The truth is that Holi has always felt like a festival in which Indian women are not participants but targets. It’s a day when men have social permission to get drunk, grab a handful of color, and smear it on women they barely know. “Bura na mano, Holi hai,” is the ritual cry for this unwanted contact. It’s a social disclaimer that literally means, “No offense. It’s Holi!” Children shout the same thing while throwing water balloons at strangers from rooftops because, traditionally, the phrase was said to entice them into innocent, festive pranks. The spirit of Holi is one of mischief.
However, we can no longer escape that the soft boundaries of the 1980s and 1990s, if that was innocent, have become an anything-goes spectacle in which women are gang-raped while loud party music drowns out their cries for help. In 2018, the BBC reported on Holi-related sexual assault after girls were attacked with balloons “filled with semen.” The joy of Holi has crystallized into an unbridled rampage of sexual assault and harassment as inhibitions are lowered, spirits are high and women are at stake. On this day, women, including those who do not play Holi, prepare to be heckled, have water balloons strategically aimed at their breasts and genitals, and groped under the guise of a friendly hug.
Bollywood has done its part by canonizing sexual harassment in Holi theme songs like “Ang Se Ang Lagana” from Shah Rukh Khan’s 1993 blockbuster Darr, in which he played a stalker. On this day, Indian men observe the women around them with the instincts of a predatory animal. I was six years old when some teenagers from my neighborhood in west Delhi grabbed me and smeared me with car grease, and not organic colors. I can still feel his hands on my body. I haven’t celebrated Holi since then.
I would go a step further and say that Holi is not the only festival that has lost its meaning. Increasingly, the public life of Indian festivals reflects the broader failures of our society.

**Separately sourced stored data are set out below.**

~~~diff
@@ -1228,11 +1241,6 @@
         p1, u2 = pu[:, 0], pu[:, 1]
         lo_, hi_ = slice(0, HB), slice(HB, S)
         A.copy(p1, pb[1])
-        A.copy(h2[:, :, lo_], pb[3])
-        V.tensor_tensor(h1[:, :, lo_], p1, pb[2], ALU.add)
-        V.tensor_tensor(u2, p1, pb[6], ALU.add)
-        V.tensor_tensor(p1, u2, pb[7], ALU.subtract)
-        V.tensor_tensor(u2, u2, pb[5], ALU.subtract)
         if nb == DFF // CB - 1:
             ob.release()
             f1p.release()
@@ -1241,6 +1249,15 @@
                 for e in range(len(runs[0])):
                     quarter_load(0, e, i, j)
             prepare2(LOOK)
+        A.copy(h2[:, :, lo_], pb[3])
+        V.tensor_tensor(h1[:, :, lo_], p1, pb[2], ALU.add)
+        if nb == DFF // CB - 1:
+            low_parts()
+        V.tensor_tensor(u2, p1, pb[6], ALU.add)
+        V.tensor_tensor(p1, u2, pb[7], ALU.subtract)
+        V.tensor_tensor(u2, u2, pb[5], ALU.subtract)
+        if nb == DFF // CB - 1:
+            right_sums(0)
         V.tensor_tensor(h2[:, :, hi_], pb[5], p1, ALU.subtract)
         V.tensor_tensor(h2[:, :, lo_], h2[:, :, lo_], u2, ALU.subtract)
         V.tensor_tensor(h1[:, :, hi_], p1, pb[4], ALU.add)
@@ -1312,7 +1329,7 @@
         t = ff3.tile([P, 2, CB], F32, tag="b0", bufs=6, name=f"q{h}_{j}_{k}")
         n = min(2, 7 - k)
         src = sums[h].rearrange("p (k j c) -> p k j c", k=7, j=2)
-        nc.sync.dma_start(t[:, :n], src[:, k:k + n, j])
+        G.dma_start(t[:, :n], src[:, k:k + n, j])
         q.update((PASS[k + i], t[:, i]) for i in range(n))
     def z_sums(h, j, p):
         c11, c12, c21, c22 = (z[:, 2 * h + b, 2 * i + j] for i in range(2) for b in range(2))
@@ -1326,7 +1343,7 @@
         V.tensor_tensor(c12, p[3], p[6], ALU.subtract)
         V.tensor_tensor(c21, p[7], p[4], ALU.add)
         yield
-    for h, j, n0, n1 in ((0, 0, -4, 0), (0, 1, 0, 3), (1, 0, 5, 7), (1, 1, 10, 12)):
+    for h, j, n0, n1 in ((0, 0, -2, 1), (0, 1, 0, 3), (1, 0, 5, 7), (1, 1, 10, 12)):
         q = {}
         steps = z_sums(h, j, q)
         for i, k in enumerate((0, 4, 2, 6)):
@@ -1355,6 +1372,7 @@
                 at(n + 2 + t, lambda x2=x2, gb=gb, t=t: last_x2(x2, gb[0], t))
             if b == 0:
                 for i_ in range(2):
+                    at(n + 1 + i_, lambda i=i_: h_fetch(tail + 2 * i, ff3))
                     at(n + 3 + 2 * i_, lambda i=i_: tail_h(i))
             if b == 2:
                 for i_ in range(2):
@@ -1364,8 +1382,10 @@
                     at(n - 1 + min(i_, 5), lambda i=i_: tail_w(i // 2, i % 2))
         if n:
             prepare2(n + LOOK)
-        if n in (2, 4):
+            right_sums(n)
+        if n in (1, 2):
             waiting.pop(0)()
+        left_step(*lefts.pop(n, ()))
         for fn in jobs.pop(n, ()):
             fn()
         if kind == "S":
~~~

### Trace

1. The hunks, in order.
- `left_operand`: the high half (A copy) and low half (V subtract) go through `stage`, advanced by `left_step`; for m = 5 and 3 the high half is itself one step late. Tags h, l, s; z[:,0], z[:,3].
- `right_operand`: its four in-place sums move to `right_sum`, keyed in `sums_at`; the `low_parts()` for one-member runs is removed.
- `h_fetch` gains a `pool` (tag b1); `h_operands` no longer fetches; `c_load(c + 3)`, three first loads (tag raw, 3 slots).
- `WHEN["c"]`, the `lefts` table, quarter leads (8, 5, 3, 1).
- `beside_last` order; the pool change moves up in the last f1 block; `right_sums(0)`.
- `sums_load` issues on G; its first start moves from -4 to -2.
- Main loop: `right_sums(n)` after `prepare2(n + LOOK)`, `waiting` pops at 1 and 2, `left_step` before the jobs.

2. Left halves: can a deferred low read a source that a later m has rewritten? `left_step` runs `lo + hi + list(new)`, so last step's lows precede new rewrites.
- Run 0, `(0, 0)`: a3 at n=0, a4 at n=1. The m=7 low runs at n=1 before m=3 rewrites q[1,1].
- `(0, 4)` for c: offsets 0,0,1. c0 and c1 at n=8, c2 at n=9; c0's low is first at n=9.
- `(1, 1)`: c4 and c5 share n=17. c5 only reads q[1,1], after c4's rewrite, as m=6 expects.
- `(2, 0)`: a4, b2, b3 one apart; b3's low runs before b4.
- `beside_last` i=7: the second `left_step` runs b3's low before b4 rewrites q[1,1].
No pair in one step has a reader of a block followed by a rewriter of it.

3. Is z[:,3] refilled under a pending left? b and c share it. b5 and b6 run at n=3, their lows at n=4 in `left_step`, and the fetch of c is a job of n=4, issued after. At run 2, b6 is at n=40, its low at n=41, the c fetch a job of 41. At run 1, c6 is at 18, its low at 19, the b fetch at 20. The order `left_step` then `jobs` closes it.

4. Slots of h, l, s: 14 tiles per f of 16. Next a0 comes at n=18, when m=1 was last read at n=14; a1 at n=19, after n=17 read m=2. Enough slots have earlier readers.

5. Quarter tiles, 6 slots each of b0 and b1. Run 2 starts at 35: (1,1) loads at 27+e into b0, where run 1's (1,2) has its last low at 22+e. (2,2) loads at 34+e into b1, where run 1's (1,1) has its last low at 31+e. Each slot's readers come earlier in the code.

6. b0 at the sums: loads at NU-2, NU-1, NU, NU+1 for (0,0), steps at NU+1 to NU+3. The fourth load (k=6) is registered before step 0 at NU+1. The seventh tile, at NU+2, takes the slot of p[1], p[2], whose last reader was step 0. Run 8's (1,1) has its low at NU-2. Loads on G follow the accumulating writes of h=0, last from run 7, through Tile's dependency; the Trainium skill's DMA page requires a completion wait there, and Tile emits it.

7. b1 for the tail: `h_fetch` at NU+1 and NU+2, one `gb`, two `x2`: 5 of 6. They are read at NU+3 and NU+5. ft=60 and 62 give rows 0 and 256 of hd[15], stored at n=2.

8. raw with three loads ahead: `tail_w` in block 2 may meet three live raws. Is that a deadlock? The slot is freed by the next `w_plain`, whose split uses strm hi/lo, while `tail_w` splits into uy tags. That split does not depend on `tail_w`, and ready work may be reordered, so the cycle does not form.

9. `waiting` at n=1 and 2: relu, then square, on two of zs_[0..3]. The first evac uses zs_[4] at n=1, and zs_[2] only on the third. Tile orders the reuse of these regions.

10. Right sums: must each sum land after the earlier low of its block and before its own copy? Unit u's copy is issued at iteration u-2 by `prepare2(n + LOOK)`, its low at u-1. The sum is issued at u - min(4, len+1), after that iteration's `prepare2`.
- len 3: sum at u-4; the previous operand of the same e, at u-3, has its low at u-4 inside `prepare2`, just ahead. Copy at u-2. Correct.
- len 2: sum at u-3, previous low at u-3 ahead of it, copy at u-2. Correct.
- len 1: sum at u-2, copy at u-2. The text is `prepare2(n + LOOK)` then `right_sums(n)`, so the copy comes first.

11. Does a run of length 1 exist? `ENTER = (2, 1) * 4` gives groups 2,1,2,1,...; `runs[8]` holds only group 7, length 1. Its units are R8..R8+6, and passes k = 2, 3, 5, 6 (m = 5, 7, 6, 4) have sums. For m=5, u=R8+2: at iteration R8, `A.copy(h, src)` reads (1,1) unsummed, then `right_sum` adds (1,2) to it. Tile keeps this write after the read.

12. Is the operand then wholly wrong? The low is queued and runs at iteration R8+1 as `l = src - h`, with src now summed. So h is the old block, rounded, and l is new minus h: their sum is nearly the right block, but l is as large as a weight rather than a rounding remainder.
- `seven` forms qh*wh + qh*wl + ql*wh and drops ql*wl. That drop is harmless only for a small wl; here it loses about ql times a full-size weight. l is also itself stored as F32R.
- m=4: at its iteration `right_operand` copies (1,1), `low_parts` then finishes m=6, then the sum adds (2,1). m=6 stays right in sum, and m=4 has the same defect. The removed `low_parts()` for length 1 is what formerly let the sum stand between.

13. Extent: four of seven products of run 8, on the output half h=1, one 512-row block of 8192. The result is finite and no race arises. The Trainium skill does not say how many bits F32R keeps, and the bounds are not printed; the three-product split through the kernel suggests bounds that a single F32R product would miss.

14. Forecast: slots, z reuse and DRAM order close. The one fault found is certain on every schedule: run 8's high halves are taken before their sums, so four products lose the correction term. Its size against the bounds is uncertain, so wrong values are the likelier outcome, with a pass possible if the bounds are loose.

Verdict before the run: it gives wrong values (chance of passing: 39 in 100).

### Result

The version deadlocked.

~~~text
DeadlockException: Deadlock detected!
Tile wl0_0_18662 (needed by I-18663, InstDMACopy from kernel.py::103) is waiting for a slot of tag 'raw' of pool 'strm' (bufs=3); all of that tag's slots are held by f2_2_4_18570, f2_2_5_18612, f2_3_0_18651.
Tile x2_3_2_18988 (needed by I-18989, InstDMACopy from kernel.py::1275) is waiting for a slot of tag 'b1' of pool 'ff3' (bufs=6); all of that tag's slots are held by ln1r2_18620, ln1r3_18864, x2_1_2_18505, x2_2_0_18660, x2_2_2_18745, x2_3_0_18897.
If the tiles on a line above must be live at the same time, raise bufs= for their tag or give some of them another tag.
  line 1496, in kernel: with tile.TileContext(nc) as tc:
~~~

Diwali used to celebrate light, the triumph of hope over darkness. Now the sky is choked with smoke, the earth is covered in ashes and children wear masks while their parents continue burning cookies.
Ram Navami, the birth celebration of Lord Ram, was once a quieter religious celebration. It is now increasingly marked by processions that intimidate Dalit and Muslim neighborhoods.
In all festivals, the pattern is the same: we turn the celebration into a spectacle and the spectacle into a mirror of our own failures. This may not be easy to hear, especially on a holiday, but none of this surprises me. We are a generation that consumes everything and consecrates nothing. Not air, not water, not food, not women. This is the organic culmination of a society that has forgotten that joy cannot exist without care and that festivity is not separate from morality. It is almost as if a culture that accepts corruption and violence is producing more corruption and violence.
The horror is not in the festivals themselves.
It is in us.
Holi, like the rest of the things that India considers worth celebrating, reveals it to us. We celebrate the burning of women at the stake, not only symbolically. We have created a culture in which the delight of one moment can erase the humanity of another. Our communities are so fractured that the freedoms that women around the world take for granted regarding their own bodies now depend on privilege and luck.
It was never meant to be this way. I also remember Holi before I was smeared with grease. I remember running barefoot around my neighborhood with other kids, collecting money to buy packets of bright gunpowder, soaking pichkaris (water guns) in buckets, pulling out old t-shirts that my parents didn’t mind getting stained, and soaking in the magic of spring. If we want to recover some of that, the light, the color, the music, we must first see ourselves.
We must first grieve what we have lost and admit what we allowed to continue. Otherwise all our festivals will become what they are now: beautiful lies.
The views expressed in this article are those of the author and do not necessarily reflect the editorial position of Al Jazeera.